La bibliothèque libre.
Le texte de cette page a été corrigé et est conforme au fac-similé.

— Gardez.

Et le chauffeur, qui se retira en remerciant pour le pourboire, ne se doutait guère que derrière lui, la jeune fille, comptant avec inquiétude ce qui restait dans le porte-monnaie, constatait qu’elle possédait en tout trois cent cinquante francs…

Et la vie devait continuer… Les dépenses journalières… vingt-cinq francs chez le pharmacien, hier soir… l’argent des repas, les gages de la bonne, l’éclairage, le gaz, la blanchisseuse… Soudain impressionnée par la bassesse et les exigences de la vie courante, Laurence gémissait :

— Dire que je n’ai même pas la liberté de ne penser qu’à pleurer !

Comment allait-elle faire, d’ici quelque temps ? Elle ne pouvait continuer son service chez Litynski : cette ressource lui manquerait, au moment où les frais se multipliaient. Et, plus tard, il faudrait payer les visites du médecin qui venait tous les deux jours du Perray à Paris. Elle savait que son docteur était un de ces médecins désintéressés qui oublient d’envoyer leur note d’honoraires aux clients qu’ils savent dans la gêne… Mais raison de plus ! Et Laurence secouait orgueilleusement la tête. La fierté des d’Hersac allait compliquer encore les difficultés de sa situation : ne se fait pas gueux qui veut.

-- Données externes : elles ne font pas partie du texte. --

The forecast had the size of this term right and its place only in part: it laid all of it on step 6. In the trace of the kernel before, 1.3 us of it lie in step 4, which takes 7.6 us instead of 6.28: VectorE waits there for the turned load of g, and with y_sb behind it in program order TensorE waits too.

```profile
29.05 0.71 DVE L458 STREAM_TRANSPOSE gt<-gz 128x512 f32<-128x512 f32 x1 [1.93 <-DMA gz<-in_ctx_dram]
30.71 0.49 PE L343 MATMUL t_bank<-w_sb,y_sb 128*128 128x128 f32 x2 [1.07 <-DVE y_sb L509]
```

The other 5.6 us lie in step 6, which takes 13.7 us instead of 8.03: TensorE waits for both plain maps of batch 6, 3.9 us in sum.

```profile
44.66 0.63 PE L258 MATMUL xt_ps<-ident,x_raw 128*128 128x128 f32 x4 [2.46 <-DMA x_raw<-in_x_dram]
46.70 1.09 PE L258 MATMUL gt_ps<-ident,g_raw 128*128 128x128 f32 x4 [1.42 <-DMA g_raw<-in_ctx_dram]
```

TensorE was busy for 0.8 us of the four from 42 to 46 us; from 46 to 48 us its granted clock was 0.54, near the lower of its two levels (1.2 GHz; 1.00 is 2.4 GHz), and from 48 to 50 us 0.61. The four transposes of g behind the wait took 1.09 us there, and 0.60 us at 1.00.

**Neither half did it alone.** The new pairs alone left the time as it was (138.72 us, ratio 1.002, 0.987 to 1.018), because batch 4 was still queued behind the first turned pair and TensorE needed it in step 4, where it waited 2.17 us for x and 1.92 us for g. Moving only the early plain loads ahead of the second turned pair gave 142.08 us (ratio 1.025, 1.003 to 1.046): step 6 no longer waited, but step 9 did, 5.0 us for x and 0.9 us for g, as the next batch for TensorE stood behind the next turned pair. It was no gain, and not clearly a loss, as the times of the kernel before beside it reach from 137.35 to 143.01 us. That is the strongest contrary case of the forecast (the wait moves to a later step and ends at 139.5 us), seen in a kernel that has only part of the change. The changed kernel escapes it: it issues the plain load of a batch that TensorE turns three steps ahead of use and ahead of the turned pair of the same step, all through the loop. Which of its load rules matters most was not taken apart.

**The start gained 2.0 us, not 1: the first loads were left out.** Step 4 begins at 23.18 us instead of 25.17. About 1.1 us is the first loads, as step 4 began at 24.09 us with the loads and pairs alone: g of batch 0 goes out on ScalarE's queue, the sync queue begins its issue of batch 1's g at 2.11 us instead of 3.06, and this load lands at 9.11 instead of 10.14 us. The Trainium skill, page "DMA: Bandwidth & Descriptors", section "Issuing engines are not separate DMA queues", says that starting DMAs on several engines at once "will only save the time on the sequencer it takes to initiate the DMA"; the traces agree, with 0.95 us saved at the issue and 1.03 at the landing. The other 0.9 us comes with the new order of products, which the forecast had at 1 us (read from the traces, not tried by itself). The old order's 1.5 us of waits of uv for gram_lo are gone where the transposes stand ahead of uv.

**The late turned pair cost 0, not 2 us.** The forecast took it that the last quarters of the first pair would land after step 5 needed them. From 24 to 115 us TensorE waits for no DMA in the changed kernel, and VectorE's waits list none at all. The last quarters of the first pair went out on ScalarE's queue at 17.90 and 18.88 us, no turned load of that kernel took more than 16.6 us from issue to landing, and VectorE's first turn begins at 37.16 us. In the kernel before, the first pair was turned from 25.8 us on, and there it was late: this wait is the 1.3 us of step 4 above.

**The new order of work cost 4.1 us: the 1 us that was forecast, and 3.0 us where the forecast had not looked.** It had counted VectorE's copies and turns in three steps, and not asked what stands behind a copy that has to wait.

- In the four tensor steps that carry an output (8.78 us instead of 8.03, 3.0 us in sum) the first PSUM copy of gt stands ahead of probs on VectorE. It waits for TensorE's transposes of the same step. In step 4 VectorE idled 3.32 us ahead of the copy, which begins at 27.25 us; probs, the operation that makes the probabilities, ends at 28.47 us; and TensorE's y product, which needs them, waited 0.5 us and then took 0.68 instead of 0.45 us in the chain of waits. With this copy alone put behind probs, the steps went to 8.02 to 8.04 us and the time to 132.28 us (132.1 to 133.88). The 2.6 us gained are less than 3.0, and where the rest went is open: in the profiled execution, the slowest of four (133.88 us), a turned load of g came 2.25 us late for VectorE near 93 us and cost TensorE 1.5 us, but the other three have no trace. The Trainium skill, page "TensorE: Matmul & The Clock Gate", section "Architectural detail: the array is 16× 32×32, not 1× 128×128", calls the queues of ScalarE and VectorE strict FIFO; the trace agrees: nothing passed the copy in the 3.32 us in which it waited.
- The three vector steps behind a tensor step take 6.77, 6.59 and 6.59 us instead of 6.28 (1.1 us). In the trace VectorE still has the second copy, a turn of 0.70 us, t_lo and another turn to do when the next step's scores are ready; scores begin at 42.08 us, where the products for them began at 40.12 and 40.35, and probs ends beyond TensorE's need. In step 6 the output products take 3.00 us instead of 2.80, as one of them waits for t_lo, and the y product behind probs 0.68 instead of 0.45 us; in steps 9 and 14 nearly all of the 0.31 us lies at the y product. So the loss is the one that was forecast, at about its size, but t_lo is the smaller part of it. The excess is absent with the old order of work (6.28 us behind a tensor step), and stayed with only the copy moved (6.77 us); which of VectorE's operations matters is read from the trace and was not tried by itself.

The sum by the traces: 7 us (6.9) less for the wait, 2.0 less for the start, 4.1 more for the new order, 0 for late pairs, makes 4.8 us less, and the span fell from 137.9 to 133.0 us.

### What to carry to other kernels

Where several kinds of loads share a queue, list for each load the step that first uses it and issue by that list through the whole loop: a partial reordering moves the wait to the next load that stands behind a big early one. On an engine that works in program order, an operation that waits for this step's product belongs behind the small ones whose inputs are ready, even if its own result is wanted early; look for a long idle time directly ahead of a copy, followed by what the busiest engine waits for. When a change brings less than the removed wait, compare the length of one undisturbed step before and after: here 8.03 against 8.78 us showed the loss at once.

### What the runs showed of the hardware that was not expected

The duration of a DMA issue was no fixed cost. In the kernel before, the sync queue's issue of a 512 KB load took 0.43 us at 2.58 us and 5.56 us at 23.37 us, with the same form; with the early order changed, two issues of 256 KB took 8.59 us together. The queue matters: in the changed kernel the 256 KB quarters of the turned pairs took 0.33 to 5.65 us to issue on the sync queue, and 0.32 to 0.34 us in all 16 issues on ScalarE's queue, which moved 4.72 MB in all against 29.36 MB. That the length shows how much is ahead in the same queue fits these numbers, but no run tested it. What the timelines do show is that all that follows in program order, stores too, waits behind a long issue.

Soudain, Laurence s’aperçut qu’elle omettait, dans ses calculs, le chirurgien américain. Pourquoi ? Jack Warton était revenu une fois, depuis l’avant-veille, et promettait d’autres visites. Lui aussi se dérangeait exceptionnellement pour venir de Neuilly-sur-Marne. Pourquoi Laurence rougissait-elle à l’idée d’agiter les questions d’argent avec celui-là ?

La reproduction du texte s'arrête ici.